If there’s nothing in the way, why don’t wireless transmissions appear to go on forever?

For those of you that are already experts in physics and engineering, you will most likely find this blog a bit elementary for you.   Nonetheless, I’m writing it because I routinely get asked questions similar to this one on a daily basis. Many see a bit of contradiction.  For example, the stars in the sky are clearly very far away and millions of light-years and the visible and non-visible radiation still seem to make it all the way to us on earth, yet it seems that some radios die out quickly even when there aren’t any obstacles in the path.So the short answer is that all of these waves, unless they run into something and get absorbed or scattered will theoretically go on forever at the speed of light.   However, it is important to look at the relative energy of these waves.   One of the key laws to the world of physics is the conservation of energy.  There is a fixed amount of energy in the universe - you can’t make more, you can’t get rid of it, but you can change it from one form to another.   Of course for most of you, this will cement the fact that these electromagnetic waves, unless they run into something will go on forever.  And while we know that there is lots of stuff out there in the universe, it sure appears that there is a whole lot of empty space.  Obviously that doesn’t tell the whole story.
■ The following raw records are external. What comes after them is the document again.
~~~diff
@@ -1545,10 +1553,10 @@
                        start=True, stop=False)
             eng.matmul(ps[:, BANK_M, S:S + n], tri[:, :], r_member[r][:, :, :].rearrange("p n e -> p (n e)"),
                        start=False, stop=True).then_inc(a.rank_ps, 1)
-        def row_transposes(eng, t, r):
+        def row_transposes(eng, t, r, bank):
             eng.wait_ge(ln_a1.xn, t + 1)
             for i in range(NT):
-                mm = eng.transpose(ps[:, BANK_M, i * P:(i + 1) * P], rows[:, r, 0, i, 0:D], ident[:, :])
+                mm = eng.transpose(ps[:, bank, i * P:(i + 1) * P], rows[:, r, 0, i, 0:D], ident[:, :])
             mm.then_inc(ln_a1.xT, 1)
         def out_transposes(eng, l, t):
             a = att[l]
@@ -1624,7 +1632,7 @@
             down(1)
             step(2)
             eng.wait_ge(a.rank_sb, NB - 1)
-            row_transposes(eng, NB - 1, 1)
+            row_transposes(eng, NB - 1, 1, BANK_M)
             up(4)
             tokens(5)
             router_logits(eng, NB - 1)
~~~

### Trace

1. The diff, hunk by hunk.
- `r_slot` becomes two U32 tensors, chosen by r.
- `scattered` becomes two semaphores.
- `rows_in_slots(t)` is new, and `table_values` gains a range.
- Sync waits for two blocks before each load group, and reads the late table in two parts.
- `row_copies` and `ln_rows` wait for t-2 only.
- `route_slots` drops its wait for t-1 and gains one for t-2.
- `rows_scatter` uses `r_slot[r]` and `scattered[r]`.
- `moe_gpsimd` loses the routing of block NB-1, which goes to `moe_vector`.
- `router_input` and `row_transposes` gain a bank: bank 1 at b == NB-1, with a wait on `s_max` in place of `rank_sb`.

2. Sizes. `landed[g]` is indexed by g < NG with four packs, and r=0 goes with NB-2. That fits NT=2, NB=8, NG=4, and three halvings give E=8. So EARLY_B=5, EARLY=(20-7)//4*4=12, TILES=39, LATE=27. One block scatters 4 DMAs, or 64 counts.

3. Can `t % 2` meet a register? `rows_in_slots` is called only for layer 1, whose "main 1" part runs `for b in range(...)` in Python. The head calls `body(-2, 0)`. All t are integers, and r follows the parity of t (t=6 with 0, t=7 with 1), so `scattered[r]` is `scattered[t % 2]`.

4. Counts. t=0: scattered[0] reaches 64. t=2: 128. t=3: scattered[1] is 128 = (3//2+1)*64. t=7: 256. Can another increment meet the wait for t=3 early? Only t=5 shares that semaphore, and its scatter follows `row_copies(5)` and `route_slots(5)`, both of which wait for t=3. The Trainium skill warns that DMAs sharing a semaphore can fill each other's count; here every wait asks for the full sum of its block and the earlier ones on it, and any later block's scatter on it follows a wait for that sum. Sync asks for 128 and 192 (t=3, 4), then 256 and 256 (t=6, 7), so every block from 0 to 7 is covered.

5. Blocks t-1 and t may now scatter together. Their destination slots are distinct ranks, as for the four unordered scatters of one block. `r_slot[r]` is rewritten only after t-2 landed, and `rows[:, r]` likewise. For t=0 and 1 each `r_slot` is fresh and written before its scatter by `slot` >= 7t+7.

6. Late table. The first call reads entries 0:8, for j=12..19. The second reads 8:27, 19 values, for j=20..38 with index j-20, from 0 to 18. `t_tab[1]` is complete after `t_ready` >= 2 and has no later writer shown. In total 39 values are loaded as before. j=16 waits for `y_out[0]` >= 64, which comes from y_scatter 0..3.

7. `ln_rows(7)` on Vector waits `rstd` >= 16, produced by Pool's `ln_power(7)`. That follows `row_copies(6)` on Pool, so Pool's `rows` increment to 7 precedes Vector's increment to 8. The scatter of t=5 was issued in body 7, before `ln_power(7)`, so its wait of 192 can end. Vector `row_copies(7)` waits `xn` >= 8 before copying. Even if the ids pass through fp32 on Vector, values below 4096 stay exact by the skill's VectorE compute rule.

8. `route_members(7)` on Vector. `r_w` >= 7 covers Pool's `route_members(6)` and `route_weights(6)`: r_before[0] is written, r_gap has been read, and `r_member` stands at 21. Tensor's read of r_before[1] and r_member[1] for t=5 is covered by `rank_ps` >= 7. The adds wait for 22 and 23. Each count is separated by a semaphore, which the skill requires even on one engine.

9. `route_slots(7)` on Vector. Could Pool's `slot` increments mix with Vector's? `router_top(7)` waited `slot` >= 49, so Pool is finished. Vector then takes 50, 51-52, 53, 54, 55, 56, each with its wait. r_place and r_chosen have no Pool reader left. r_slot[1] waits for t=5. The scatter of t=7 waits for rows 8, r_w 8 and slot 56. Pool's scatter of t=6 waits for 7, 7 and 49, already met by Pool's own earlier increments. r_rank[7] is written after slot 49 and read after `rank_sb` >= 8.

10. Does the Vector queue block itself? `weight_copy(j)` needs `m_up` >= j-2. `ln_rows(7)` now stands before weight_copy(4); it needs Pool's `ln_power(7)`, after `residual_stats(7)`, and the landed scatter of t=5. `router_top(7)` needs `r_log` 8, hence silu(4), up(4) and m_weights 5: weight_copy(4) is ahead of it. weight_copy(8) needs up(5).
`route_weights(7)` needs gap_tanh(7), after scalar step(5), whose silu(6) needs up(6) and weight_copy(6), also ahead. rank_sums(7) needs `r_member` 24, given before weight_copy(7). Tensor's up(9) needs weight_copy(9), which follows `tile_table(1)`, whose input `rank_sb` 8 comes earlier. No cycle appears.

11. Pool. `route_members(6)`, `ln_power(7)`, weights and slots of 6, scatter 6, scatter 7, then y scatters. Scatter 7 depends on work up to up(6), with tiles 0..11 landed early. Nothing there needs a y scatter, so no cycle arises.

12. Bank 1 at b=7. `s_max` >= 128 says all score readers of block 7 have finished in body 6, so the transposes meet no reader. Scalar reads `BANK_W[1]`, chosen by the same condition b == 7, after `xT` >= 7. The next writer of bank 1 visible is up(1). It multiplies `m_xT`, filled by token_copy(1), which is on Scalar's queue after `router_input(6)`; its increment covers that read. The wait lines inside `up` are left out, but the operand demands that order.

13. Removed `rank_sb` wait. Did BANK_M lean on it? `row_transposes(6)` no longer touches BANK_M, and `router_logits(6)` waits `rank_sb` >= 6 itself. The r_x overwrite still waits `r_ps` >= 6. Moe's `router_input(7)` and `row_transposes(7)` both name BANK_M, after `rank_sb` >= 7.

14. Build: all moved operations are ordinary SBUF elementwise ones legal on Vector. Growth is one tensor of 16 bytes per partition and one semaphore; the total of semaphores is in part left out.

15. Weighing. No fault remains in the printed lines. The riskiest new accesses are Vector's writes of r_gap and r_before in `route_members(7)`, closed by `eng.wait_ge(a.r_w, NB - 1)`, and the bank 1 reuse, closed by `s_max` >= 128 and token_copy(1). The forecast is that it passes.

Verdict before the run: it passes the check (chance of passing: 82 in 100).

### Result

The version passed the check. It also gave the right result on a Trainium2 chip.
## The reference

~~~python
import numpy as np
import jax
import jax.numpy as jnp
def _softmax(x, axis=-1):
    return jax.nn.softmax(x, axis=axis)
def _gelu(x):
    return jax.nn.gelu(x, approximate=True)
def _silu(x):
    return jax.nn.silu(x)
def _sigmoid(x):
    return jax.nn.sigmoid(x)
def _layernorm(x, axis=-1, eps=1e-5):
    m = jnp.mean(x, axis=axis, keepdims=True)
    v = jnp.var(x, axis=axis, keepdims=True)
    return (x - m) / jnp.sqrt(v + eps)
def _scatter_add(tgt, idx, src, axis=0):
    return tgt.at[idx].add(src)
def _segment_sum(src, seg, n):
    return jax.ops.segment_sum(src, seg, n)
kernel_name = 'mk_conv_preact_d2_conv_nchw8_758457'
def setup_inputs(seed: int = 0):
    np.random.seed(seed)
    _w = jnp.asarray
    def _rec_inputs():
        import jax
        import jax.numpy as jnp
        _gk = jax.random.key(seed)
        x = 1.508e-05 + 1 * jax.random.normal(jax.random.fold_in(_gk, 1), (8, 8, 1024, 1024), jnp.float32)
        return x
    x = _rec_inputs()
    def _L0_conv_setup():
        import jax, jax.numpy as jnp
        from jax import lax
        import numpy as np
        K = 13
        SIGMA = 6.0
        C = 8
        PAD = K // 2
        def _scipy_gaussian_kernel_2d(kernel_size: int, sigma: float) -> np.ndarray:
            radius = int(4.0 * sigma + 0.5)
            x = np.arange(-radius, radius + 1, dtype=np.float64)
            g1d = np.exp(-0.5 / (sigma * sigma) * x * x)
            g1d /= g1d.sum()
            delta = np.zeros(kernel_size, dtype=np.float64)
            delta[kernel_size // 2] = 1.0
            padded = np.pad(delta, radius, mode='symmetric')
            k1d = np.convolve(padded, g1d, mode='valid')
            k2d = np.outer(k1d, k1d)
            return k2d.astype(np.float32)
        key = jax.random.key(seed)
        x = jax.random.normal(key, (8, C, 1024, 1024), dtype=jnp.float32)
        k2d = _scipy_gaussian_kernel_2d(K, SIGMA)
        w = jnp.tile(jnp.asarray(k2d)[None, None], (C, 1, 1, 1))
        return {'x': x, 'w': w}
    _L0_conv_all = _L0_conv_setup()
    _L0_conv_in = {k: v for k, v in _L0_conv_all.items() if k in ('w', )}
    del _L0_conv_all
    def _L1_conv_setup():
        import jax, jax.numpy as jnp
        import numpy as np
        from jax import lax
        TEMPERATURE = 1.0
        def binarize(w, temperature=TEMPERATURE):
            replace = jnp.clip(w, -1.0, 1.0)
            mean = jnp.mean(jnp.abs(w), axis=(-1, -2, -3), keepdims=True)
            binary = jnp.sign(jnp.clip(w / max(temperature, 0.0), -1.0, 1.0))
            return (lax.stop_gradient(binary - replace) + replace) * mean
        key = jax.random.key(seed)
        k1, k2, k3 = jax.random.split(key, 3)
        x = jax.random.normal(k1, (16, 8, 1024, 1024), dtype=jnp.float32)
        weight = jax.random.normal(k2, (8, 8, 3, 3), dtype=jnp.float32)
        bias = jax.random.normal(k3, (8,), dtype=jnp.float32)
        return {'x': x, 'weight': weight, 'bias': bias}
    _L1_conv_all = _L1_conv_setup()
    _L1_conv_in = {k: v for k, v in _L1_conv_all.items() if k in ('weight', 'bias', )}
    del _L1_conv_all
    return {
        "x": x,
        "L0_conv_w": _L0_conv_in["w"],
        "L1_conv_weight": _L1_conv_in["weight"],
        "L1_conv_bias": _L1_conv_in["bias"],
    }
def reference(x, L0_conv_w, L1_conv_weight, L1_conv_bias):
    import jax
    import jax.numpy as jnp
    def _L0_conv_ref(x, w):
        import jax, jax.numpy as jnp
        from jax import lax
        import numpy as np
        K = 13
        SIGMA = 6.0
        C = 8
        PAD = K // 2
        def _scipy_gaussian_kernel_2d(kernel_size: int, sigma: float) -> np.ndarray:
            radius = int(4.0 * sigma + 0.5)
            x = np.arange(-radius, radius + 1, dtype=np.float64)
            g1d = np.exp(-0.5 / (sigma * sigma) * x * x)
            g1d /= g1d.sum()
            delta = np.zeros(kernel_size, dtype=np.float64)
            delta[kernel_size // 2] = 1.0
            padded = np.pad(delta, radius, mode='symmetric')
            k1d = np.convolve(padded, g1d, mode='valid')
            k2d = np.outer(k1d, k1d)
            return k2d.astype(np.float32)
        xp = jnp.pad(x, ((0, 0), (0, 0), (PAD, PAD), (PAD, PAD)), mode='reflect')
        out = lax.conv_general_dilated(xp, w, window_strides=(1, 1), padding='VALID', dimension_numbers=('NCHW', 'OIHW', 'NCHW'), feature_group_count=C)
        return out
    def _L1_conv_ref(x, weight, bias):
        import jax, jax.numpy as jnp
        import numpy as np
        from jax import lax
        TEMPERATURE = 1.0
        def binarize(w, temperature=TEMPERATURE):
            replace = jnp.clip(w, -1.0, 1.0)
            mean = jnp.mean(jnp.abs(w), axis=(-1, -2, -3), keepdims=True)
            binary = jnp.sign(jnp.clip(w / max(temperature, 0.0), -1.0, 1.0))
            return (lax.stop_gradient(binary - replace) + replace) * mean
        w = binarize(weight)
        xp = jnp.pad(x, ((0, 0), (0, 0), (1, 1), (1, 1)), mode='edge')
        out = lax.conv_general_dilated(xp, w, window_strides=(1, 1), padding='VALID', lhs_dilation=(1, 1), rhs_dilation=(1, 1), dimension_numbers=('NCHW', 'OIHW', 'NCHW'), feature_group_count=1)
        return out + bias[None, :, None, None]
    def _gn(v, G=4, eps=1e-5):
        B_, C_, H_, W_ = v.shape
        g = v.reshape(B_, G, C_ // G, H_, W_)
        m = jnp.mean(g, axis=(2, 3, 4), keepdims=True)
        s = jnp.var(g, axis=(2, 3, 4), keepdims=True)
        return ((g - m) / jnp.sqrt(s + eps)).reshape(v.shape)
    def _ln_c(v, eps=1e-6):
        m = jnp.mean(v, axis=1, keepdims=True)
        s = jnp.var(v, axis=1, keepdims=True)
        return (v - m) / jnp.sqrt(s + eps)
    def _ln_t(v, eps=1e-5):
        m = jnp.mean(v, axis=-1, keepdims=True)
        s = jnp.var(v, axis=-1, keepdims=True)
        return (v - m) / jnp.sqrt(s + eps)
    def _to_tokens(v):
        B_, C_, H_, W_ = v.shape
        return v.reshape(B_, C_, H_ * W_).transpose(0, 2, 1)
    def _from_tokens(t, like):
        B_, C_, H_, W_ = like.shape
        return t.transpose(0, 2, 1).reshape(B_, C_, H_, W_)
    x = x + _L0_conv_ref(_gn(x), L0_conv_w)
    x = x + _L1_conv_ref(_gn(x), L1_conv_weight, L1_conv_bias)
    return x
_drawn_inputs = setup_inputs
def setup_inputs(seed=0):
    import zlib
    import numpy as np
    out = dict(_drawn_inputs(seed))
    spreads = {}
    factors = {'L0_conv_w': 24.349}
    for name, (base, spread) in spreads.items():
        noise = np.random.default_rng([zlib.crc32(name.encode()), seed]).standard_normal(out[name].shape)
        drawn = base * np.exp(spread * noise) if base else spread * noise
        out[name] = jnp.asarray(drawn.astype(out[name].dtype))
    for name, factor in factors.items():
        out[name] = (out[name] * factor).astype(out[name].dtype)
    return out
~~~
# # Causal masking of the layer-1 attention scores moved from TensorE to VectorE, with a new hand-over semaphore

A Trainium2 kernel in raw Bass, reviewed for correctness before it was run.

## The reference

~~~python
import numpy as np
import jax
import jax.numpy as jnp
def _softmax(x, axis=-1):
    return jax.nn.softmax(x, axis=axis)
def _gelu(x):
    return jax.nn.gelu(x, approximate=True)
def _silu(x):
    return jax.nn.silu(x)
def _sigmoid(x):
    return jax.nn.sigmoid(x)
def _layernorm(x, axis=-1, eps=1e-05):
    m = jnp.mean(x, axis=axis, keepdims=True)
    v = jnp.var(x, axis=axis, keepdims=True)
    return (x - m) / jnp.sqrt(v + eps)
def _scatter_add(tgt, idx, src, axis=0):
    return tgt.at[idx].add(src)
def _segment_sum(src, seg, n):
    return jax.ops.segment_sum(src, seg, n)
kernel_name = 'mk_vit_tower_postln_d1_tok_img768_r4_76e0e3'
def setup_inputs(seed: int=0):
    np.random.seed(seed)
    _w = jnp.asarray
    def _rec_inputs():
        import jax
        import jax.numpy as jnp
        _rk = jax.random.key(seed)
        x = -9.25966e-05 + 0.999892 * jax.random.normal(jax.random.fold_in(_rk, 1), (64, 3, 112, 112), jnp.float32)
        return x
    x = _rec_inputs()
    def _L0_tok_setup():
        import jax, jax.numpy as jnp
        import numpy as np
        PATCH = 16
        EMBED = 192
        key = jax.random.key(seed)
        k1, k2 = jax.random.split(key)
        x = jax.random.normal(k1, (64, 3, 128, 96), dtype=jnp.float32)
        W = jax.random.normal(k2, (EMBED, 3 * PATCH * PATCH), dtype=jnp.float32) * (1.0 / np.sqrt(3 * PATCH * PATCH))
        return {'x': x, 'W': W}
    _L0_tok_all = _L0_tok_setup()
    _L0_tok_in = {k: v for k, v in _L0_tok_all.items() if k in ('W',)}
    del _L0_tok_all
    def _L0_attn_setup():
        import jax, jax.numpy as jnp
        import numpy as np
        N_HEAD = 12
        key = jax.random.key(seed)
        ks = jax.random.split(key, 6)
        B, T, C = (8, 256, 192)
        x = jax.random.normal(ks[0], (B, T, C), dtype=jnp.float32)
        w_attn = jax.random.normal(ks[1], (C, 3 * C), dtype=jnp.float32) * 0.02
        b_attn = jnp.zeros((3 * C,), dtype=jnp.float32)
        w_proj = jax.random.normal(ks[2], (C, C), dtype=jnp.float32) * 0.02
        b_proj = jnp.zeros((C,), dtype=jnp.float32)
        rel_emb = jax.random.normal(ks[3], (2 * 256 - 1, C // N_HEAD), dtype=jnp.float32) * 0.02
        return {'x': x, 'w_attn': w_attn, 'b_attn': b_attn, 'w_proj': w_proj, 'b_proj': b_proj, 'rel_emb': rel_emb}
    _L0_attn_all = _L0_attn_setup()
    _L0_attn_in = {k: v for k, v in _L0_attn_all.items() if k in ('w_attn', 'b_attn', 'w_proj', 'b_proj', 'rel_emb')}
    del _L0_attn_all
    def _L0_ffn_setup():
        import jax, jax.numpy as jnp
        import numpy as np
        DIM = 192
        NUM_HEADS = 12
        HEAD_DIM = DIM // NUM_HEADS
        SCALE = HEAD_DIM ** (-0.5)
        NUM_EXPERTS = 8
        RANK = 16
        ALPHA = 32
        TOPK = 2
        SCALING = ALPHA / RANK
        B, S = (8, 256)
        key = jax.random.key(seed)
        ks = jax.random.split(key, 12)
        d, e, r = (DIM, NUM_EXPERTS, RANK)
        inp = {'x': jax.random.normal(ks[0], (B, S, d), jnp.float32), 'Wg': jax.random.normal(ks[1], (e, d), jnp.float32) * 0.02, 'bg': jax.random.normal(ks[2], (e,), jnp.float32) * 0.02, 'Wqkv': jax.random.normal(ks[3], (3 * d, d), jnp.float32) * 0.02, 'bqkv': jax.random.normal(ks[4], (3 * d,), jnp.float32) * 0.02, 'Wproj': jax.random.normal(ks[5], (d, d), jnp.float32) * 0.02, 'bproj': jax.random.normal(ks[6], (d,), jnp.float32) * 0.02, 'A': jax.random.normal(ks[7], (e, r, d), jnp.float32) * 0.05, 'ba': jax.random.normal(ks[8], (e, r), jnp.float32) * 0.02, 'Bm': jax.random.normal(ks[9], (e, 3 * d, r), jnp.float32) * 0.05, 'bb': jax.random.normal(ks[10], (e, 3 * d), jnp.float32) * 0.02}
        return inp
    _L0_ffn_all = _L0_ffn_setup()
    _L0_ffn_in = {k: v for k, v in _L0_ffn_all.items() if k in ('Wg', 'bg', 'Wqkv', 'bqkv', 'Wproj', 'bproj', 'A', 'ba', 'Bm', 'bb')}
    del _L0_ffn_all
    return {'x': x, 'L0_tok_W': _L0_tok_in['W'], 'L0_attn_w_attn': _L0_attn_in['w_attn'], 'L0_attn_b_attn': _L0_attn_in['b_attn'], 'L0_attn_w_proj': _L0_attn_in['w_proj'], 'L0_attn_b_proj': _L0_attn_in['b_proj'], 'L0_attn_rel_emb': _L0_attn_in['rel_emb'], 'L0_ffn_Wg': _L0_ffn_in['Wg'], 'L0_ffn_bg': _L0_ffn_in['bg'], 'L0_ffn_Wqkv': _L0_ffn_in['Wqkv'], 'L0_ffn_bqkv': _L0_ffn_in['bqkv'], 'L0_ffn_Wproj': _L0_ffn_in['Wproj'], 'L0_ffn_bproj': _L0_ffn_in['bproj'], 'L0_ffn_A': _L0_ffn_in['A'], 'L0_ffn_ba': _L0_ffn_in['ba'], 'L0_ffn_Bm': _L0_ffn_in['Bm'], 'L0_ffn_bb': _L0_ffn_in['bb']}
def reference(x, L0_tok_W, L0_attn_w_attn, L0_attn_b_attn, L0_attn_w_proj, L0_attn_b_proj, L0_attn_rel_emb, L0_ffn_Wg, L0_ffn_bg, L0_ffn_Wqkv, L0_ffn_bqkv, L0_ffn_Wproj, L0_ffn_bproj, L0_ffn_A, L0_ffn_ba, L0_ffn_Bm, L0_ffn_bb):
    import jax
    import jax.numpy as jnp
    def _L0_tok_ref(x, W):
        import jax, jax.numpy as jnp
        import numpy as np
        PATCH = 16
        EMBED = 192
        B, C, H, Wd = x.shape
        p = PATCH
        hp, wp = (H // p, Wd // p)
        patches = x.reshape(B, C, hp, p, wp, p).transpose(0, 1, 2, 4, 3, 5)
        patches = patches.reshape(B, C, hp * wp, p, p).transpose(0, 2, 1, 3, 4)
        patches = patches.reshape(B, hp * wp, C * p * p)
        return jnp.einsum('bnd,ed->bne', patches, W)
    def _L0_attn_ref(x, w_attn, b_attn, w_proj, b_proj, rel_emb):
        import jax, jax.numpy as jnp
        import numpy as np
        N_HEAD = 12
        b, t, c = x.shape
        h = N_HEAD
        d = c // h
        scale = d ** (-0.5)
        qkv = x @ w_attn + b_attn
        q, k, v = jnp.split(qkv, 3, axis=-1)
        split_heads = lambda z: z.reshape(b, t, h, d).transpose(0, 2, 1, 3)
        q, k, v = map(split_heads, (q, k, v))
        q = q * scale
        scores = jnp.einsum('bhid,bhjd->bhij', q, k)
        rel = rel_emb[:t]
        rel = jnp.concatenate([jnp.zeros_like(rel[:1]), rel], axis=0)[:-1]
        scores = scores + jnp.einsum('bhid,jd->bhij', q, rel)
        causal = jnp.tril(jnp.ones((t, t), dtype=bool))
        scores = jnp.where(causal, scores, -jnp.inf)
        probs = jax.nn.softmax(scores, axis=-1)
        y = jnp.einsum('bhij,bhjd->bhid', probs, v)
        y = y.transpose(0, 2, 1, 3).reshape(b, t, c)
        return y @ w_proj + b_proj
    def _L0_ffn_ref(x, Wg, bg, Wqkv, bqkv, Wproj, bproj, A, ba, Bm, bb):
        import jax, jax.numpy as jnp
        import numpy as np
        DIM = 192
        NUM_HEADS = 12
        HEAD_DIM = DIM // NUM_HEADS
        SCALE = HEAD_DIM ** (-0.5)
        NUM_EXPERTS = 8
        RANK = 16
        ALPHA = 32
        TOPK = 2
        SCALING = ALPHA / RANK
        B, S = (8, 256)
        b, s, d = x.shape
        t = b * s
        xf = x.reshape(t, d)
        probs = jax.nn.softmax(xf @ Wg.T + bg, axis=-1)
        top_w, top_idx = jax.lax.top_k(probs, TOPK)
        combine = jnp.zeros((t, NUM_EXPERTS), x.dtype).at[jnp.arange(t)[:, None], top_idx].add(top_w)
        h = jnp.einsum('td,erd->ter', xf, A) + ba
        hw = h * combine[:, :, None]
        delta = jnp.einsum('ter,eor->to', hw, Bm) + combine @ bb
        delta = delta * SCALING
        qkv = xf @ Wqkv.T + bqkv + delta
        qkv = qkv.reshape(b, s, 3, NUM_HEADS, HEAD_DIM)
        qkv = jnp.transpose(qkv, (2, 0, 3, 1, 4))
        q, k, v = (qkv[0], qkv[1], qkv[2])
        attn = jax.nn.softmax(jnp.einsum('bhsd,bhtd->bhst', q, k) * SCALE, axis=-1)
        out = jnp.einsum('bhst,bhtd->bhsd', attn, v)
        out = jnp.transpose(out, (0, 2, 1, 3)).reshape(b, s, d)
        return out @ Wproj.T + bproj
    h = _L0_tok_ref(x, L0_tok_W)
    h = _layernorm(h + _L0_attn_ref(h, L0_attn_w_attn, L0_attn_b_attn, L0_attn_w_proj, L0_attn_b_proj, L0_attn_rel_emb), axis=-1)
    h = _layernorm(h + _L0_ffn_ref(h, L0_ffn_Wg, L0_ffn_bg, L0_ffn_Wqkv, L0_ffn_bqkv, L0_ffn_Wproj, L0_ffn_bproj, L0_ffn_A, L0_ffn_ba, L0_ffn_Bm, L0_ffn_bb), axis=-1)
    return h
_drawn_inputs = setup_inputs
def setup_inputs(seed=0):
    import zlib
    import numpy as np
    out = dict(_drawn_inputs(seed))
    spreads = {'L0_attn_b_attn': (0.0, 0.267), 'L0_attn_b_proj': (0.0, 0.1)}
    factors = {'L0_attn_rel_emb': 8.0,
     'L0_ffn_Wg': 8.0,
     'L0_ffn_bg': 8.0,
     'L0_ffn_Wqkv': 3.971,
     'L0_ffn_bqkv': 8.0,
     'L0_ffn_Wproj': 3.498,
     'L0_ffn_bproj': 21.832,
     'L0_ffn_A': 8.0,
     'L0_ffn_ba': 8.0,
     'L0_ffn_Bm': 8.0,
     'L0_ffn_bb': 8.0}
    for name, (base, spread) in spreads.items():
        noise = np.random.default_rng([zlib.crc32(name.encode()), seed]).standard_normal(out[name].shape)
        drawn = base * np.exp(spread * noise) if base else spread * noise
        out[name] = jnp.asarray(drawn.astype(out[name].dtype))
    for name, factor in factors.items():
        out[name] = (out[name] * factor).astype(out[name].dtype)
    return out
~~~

Drop a pebble into a pool of water, the wave will extend away from the point of impact in a nice circle. As the wave gets farther from the center, the circle obviously gets bigger. In getting bigger, the energy in the wave is spread out over an ever expanding area. For the sake of the discussion, we will assume there is no impact to due to external forces so the energy of the whole wave remains the same.  If we had an infinitely large pond of perfectly still water with a constant depth, the wave resulting from the pebble would technically go on forever in all directions.  However, in doing so the magnitude (e.g. size) of the wave would get smaller.   Unfortunately, the stone in water example is only two-dimensional.  Electro-magnetic waves operate in three dimensions so we need to extend the metaphor a bit.

When we look at an ideal radiator of electromagnetic waves, we need to think isotropically.  This means waves extending out equally in all directions from a point (a.k.a. a sphere).   A good example might be a star like our very own sun.   Just like the circle in the water, the electromagnetic energy spreads as the wave gets farther away, just like the surface area of a sphere.  From our basic geometry we know that the surface area of a sphere of radius r is 4πr² ; hence as we get farther from the transmitter, the power in the waves get “stretched” accordingly meaning that the resulting strength of the signal at any point is INVERSELY proportional to the square of the distance (r)  from the transmitter (1 / 4πr²).    It gets very small, very quickly, but never really gets to zero.     This is often referred to as an inverse square law - as you know, gravity also works this way.